# Work to be completed:
No record may be left out; print them all verbatim.

# Data under study:

((

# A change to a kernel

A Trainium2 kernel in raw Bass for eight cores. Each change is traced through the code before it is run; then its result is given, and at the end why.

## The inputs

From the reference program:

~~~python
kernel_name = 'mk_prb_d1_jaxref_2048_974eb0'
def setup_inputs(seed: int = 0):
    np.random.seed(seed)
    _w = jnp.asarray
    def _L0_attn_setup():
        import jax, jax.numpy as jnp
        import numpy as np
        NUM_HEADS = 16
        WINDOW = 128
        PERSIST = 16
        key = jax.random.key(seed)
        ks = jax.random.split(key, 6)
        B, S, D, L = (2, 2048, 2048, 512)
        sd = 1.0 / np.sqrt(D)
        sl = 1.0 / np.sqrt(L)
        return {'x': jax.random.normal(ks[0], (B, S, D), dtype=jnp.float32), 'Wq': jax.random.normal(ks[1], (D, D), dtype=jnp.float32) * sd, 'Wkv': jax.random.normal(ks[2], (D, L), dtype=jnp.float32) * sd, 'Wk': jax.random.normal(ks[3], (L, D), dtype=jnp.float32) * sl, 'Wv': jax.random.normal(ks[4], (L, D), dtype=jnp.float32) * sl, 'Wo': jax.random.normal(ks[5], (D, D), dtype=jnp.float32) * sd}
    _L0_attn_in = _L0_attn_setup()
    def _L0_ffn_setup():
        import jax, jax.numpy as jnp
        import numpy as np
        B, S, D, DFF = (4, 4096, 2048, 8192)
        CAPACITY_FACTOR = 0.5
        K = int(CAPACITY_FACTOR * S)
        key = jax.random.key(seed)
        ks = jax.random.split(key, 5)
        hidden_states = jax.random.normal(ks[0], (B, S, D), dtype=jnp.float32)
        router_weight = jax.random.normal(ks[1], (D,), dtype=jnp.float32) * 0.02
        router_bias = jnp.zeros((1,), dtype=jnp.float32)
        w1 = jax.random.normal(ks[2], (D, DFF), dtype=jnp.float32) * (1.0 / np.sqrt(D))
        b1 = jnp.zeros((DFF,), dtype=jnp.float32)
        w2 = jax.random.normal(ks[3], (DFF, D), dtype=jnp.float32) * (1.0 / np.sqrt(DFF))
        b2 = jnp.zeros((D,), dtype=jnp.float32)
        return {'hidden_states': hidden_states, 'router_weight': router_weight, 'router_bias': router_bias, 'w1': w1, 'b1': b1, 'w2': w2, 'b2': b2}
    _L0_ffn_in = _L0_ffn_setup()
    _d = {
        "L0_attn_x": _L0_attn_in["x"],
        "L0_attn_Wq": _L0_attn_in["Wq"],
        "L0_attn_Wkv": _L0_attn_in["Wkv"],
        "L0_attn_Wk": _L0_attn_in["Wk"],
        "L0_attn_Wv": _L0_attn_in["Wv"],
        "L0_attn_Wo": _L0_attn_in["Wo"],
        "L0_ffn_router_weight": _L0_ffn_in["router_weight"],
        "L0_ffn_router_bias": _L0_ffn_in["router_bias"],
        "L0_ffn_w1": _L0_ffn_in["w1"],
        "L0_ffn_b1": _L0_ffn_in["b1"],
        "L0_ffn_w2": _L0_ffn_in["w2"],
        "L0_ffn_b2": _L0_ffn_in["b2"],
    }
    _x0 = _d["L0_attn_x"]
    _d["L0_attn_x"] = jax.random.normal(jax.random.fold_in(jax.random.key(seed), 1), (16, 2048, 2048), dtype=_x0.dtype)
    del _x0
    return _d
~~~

))

# Your response:
# A change to a kernel

A Trainium2 kernel in raw Bass for eight cores. Each change is traced through the code before it is run; then its result is given, and at the end why.

## The inputs

From the reference program:

~~~python
kernel_name = 'mk_prb_d1_jaxref_2048_974eb0'
def setup_inputs(seed: int = 0):
    np.random.seed(seed)
    _w = jnp.asarray
    def _L0_attn_setup():
        import jax, jax.numpy as jnp
        import numpy as np
        NUM_HEADS = 16
        WINDOW = 128
        PERSIST = 16
        key = jax.random.key(seed)
        ks = jax.random.split(key, 6)
        B, S, D, L = (2, 2048, 2048, 512)
        sd = 1.0 / np.sqrt(D)
        sl = 1.0 / np.sqrt(L)
        return {'x': jax.random.normal(ks[0], (B, S, D), dtype=jnp.float32), 'Wq': jax.random.normal(ks[1], (D, D), dtype=jnp.float32) * sd, 'Wkv': jax.random.normal(ks[2], (D, L), dtype=jnp.float32) * sd, 'Wk': jax.random.normal(ks[3], (L, D), dtype=jnp.float32) * sl, 'Wv': jax.random.normal(ks[4], (L, D), dtype=jnp.float32) * sl, 'Wo': jax.random.normal(ks[5], (D, D), dtype=jnp.float32) * sd}
    _L0_attn_in = _L0_attn_setup()
    def _L0_ffn_setup():
        import jax, jax.numpy as jnp
        import numpy as np
        B, S, D, DFF = (4, 4096, 2048, 8192)
        CAPACITY_FACTOR = 0.5
        K = int(CAPACITY_FACTOR * S)
        key = jax.random.key(seed)
        ks = jax.random.split(key, 5)
        hidden_states = jax.random.normal(ks[0], (B, S, D), dtype=jnp.float32)
        router_weight = jax.random.normal(ks[1], (D,), dtype=jnp.float32) * 0.02
        router_bias = jnp.zeros((1,), dtype=jnp.float32)
        w1 = jax.random.normal(ks[2], (D, DFF), dtype=jnp.float32) * (1.0 / np.sqrt(D))
        b1 = jnp.zeros((DFF,), dtype=jnp.float32)
        w2 = jax.random.normal(ks[3], (DFF, D), dtype=jnp.float32) * (1.0 / np.sqrt(DFF))
        b2 = jnp.zeros((D,), dtype=jnp.float32)
        return {'hidden_states': hidden_states, 'router_weight': router_weight, 'router_bias': router_bias, 'w1': w1, 'b1': b1, 'w2': w2, 'b2': b2}
    _L0_ffn_in = _L0_ffn_setup()
    _d = {
        "L0_attn_x": _L0_attn_in["x"],
        "L0_attn_Wq": _L0_attn_in["Wq"],
        "L0_attn_Wkv": _L0_attn_in["Wkv"],
        "L0_attn_Wk": _L0_attn_in["Wk"],
        "L0_attn_Wv": _L0_attn_in["Wv"],
        "L0_attn_Wo": _L0_attn_in["Wo"],
        "L0_ffn_router_weight": _L0_ffn_in["router_weight"],
        "L0_ffn_router_bias": _L0_ffn_in["router_bias"],
        "L0_ffn_w1": _L0_ffn_in["w1"],
        "L0_ffn_b1": _L0_ffn_in["b1"],
        "L0_ffn_w2": _L0_ffn_in["w2"],
        "L0_ffn_b2": _L0_ffn_in["b2"],
    }
    _x0 = _d["L0_attn_x"]
    _d["L0_attn_x"] = jax.random.normal(jax.random.fold_in(jax.random.key(seed), 1), (16, 2048, 2048), dtype=_x0.dtype)
    del _x0
    return _d
~~~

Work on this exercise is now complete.